От горького плача Теки у девушки сердце зашлось, да что же опять за несчастье, али кто заболел? Показалась на крыльце Арлета, и на ее висках изрядно прибавилось ниточек серебристых. Всю седмицу ходила грозовой тучей, даже Радуня пряталась от материных глаз, втихаря лила слезы о дядюшке, пробираясь тайком к Леде в светелку. Там вдвоем и горевали.
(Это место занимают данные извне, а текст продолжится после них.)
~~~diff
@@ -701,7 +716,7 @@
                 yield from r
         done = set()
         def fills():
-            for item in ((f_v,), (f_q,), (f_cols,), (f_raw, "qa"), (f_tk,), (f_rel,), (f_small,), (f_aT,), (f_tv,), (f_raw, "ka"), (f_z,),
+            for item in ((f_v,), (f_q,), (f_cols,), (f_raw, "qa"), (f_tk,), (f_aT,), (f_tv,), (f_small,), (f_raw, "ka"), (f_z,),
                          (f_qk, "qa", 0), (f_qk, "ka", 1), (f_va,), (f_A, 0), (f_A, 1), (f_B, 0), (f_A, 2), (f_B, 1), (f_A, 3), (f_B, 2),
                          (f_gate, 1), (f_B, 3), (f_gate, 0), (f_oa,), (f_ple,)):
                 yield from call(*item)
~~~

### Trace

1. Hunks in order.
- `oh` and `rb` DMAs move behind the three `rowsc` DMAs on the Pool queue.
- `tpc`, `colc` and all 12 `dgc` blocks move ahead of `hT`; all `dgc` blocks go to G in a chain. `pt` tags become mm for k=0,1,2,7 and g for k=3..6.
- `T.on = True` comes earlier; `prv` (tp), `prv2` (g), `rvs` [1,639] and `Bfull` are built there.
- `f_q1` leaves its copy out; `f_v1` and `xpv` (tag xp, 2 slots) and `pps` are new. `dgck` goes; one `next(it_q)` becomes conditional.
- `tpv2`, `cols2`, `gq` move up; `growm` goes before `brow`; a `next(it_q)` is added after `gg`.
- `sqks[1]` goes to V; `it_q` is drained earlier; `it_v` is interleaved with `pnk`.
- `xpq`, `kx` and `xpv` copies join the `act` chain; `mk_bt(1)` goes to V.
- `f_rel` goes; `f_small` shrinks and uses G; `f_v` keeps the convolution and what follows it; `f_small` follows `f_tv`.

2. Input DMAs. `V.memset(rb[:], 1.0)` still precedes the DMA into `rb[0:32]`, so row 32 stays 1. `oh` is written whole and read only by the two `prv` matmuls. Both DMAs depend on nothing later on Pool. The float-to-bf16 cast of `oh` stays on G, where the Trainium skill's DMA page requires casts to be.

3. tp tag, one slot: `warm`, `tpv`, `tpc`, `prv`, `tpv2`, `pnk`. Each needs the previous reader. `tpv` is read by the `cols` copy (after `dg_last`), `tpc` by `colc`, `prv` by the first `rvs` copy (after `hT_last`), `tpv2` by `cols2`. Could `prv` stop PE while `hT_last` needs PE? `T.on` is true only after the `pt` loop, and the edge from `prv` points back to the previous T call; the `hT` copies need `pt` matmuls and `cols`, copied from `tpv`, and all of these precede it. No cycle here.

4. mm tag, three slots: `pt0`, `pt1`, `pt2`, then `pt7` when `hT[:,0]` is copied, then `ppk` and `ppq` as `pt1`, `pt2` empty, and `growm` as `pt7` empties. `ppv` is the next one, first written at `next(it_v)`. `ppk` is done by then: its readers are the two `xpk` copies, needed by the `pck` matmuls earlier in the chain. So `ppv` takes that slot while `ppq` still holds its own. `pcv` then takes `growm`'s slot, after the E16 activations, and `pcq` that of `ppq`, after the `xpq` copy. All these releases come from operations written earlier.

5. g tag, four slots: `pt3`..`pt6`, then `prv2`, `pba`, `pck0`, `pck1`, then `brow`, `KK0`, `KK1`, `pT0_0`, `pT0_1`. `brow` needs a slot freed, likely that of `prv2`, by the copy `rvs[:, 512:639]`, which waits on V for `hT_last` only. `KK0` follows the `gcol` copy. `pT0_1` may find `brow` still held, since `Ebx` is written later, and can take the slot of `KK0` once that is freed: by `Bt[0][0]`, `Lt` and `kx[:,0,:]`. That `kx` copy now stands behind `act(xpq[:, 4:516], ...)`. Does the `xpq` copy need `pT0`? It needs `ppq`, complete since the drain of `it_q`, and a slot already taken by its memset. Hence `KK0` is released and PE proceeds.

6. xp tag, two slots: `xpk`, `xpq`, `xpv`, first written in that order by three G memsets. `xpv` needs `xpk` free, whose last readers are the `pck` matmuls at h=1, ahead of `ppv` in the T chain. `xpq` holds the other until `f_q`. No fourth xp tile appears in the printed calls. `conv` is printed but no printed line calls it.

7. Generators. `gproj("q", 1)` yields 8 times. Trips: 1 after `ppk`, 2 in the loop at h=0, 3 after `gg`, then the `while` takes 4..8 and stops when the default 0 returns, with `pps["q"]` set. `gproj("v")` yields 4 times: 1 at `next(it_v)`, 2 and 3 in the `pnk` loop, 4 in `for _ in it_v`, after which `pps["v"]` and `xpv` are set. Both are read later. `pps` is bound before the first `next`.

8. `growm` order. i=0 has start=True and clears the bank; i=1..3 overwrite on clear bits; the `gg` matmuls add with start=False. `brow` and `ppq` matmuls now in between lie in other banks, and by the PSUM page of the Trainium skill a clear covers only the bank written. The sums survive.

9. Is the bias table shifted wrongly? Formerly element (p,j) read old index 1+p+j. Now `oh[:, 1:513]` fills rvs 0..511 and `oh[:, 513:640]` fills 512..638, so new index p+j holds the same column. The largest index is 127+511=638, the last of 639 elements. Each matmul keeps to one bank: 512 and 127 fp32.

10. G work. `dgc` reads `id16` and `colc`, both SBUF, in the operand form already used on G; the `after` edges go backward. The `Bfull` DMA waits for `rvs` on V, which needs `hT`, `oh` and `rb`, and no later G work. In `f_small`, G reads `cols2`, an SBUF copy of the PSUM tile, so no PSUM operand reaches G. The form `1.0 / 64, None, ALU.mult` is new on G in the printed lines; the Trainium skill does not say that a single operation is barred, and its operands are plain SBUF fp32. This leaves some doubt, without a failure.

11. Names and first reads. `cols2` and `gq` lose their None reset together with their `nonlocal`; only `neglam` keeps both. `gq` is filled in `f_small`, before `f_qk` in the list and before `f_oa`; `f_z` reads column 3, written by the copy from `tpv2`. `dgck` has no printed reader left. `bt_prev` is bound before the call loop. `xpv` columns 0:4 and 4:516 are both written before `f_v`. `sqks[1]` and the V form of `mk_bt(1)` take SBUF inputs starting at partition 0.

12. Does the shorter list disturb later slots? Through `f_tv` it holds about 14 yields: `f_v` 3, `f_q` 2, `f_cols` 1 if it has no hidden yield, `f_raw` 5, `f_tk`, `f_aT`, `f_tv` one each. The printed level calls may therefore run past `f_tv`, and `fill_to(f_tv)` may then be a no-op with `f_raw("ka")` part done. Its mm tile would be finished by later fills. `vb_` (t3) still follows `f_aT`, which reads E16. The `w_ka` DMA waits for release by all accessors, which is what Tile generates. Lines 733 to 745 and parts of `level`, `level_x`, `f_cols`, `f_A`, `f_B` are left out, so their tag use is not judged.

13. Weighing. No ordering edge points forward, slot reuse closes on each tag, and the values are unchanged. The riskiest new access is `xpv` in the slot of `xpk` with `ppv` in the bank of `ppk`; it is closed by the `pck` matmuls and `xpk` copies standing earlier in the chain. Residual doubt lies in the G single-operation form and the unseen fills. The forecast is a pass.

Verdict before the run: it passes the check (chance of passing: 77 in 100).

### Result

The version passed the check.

Годар тоже будто закрылся на семь замков, после Прощального дня едва парой слов перемолвился со своей «заюшкой». И о нем Леда грустила, едва себе в том признаваясь, незримо тянулась душой, но при том боялась перед людьми показать, что скучает по Старшему брату ушедшего жениха. И так каждая собака готова облаять, все Гнездовье исподволь примечало, как покинутая невестушка себя блюдет, полны ли кувшины серебряные горючими слезами, подурнела ли от тоски по милому. Эти дни Леда старалась на люди и не выходить, в комнатке своей больше сидела, только с Радунечкой и беседы вела. А теперь вот что-то стряслось у Теки. Надо помочь.
— Говори! — коротко приказала Арлета и женщина вскинула на нее умоляющие глаза:
— При всех не могу, Князя бы мне надо видеть, пусть он решит.
Леда голову опустила, задумалась — облачко набежало, призакрыло ясное солнышко, вороным крылом опустилась на двор черная тень. Прочь рванулась девичья душа, само бросилось вслед и тело. Леда опрометью выбежала со двора, пряча слезы. Странные, незнакомые чувства раздирали сердце. Боль и обида, колючая ревность, словно острые шпоры горячему скакуну заставляли куда-то нестись, не разбирая дороги.
Ножки резвые сами привели на небольшую насыпь, что покрывала усыпальницу Радсея на высоком бугре за полями. Там и упала девушка на подсохшую буроватую землю, не сдержала рыданий. А ведь за всю неделю так не могла выплакаться, не тонкими ручейками теперь катилась с очей соленая влага, а бурным речным потоком неслась. И все, кажется, понимала умом, чай не дитя малое, а не могла пересилить этой новой боли никак.
— Полно, полно так убиваться-то! Ему хуже будет, почует нашу тоску и сам занеможет пуще. Не тревожь брата, оставь.